There are several different factors behind this increase of conflicts. The spreading of agriculture, nature conservation areas, oil and mineral extraction, and tourism, are putting increased pressure on the territories traditionally used by nomadic communities for transhumance, grazing and sources of livelihoods. As summarised by Elliot Fratkin, a leading expert on pastoralism, these threats include “the expansion of farmers, ranchers, and game parks on their lands; the privatisation, commodification, and subdivision of the range; the growth of cities, the outmigration of poor pastoralists to urban areas, and dislocations brought about by drought, famine, and political conflict“. Climate change is another non-negligible factor pushing for increased competition on the control of lands and natural resources. In recent decades, changes in climate patterns have led to extreme situations of drought pushing for changes of transhumant routes and modification in pastoral migration patterns. The Security in Mobility Initiative observes that: “The increase in frequency and length of drought cycles has forced herders to move more frequently, often to new destinations for extended periods. This adaptive trend has gone hand in hand with an increase in inter‐communal conflict.”

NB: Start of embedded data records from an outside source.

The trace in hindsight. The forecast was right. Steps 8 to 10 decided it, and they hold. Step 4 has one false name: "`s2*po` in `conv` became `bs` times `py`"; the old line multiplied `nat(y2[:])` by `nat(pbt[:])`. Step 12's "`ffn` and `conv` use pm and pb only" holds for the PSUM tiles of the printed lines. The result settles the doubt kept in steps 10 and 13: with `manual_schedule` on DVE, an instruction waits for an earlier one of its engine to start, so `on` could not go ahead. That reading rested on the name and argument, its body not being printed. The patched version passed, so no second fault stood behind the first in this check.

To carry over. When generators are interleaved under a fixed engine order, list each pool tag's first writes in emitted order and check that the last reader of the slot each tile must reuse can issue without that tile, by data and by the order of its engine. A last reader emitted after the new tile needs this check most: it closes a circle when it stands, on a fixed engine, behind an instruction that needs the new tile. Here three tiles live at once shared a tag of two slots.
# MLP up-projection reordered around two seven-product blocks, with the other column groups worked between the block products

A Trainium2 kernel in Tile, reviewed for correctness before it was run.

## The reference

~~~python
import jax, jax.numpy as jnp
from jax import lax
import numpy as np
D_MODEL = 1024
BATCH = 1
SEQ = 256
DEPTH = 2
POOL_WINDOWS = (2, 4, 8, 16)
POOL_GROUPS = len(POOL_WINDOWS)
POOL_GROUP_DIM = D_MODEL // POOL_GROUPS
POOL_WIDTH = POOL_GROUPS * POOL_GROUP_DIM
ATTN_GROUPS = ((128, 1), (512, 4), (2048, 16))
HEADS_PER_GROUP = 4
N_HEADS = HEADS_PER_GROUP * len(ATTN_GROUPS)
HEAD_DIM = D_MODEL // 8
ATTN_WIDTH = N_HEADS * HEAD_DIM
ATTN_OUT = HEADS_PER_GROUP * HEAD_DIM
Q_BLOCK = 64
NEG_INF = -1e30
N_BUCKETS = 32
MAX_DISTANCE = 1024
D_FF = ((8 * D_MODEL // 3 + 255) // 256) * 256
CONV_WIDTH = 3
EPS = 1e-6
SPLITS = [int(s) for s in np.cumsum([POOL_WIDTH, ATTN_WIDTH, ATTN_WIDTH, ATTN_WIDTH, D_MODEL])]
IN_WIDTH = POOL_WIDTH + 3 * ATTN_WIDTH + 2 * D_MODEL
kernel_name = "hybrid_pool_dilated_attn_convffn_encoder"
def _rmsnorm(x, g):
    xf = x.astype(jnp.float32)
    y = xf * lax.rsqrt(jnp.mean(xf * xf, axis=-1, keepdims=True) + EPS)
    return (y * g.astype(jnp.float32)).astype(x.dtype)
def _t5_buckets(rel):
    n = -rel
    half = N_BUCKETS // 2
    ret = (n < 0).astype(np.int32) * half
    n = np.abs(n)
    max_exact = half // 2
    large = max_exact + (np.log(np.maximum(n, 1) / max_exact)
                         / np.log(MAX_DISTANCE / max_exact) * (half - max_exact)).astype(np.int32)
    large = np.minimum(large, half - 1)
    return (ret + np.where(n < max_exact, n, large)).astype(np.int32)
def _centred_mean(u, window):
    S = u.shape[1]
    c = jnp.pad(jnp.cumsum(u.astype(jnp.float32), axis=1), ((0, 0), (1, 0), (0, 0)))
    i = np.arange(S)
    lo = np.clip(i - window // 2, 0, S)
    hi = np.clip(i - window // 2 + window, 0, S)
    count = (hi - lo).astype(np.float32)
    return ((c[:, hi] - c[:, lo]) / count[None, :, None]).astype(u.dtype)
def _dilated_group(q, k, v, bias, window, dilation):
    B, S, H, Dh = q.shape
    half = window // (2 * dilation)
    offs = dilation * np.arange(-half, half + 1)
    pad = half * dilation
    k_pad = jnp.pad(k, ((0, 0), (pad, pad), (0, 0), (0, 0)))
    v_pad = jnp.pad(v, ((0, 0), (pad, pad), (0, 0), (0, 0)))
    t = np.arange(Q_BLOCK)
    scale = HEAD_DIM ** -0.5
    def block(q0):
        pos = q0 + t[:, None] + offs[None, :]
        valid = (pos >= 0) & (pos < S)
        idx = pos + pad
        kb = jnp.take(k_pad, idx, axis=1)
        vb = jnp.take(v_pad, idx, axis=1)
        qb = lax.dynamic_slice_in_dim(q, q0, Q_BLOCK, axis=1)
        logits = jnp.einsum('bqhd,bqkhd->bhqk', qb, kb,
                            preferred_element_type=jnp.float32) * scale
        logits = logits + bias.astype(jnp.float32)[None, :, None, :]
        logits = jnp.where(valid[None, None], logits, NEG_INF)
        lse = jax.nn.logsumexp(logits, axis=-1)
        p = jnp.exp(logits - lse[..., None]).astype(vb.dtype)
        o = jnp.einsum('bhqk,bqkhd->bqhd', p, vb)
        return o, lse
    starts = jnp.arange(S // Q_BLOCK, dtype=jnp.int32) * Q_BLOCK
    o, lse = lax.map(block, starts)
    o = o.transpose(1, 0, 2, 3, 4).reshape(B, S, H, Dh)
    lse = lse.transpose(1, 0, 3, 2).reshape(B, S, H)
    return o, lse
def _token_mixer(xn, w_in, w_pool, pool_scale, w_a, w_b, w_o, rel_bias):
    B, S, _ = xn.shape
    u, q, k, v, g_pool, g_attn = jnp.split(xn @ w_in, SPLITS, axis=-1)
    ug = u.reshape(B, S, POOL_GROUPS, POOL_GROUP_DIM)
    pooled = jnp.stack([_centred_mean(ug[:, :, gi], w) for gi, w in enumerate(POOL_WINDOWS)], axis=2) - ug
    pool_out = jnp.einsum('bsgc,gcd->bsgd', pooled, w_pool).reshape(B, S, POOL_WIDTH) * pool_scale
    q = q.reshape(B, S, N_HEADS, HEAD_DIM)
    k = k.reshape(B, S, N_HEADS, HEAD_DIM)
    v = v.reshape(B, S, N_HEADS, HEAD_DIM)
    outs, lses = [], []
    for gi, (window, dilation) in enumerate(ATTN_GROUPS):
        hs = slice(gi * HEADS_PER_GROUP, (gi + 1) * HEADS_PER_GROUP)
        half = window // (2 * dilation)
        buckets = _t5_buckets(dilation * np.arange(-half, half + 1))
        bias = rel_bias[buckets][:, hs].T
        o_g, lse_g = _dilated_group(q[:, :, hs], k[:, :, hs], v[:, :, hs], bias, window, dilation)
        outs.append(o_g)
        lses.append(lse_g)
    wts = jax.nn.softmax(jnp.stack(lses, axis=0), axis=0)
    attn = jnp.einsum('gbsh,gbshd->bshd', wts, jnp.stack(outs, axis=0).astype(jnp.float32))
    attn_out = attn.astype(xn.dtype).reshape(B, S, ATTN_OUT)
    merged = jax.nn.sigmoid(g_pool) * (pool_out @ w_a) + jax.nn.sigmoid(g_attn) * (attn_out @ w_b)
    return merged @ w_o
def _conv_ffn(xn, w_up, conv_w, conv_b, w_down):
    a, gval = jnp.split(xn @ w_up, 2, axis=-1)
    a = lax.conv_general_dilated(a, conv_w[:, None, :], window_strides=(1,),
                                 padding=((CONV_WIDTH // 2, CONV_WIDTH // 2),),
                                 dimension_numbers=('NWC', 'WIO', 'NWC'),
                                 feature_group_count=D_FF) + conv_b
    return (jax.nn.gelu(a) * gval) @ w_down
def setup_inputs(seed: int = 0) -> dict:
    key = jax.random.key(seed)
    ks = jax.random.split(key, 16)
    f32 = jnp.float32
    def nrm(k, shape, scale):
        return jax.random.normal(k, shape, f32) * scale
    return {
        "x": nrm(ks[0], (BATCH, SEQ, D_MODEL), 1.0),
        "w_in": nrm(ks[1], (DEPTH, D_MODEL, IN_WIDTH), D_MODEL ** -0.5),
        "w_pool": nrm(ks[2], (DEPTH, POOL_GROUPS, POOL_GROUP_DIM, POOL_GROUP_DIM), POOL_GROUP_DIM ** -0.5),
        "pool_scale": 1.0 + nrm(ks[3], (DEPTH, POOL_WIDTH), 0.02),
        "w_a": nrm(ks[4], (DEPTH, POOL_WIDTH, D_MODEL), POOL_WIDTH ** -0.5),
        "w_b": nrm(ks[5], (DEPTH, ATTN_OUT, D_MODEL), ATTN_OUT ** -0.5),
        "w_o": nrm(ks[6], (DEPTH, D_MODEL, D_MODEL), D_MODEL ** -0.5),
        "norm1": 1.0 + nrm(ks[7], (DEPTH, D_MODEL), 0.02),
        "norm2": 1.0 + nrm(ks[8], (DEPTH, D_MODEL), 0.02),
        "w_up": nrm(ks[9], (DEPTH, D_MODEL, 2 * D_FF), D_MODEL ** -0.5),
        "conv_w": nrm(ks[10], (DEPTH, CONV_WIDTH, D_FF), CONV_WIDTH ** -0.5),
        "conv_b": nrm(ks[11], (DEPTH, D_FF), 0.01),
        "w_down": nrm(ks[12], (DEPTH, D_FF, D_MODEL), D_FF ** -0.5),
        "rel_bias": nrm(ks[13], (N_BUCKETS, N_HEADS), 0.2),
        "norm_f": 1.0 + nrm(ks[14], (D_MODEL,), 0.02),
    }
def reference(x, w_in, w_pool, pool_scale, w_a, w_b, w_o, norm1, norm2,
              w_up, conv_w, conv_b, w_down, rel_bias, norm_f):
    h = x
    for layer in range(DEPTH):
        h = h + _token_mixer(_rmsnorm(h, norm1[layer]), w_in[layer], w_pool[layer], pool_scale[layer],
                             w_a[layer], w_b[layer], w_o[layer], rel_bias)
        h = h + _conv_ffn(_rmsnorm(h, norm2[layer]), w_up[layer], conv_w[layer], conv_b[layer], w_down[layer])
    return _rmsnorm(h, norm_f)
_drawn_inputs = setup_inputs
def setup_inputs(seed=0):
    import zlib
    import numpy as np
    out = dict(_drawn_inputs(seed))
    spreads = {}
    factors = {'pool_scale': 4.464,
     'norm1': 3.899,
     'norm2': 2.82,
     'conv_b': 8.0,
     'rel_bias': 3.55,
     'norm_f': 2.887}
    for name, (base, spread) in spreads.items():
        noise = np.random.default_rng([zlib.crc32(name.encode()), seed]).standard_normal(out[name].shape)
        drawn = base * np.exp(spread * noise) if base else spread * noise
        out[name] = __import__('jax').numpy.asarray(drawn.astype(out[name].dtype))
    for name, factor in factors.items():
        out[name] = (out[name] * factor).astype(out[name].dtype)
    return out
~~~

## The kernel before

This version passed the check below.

All these factors are contributing to daily increases of disputes between sedentary and nomadic communities, including destruction of crops, over-grazing of land, indiscriminate bush burning, cattle theft and straying of cattle. These daily occurrences can sometimes lead to more serious escalations of violence as some of the recent conflicts have shown. For example, the report of the International Commission of Inquiry on Darfur highlighted that one of the main contributing factors to the conflict in the Darfur region was “the competition between various tribes, particularly between sedentary tribes and nomadic tribes over natural resources as a result of desertification.” This tragically led to the multiplication of extremely violent raids against sedentary villagers, and the destruction of ancestral patterns of cooperation that had previously governed the relationship between the different groups. This is only a single illustration of a common regional pattern as indeed, pastoralist-sedentary tensions are a common element in many of conflict areas, as seen in Uganda, Kenya, Southern-Sudan, Ghana, Mali, Niger, Nigeria and Somalia.

These conflicts are not only based on competition to access natural resources, as very often there are some deeply embedded tensions between nomadic and sedentary communities, which is reflected in the lack of inclusion and respect for nomadism in political, economic and legal institutions. Governmental agencies and developmental organisations often view nomadism as an anachronism, or a primitive way of life, which needs to be ‘modernised’. A predominant perception is that nomadism was a primitive form of civilisation and that humankind has developed into a more ‘civilised’ settled form of life. This is often transformed into very aggressive forms of forced sedentarisation, which means the settling of a nomadic population. Whilst these forceful forms of imposed sedentarisation have started to be challenged at the international level, their legacy is still felt at the local levels where many agencies (public and private) are still pursing forceful imposed policies of sedentarisation (‘development through sedentarisation’). This not only creates serious resentment from the nomads but also creates extreme pressure points with their sedentary neighbours.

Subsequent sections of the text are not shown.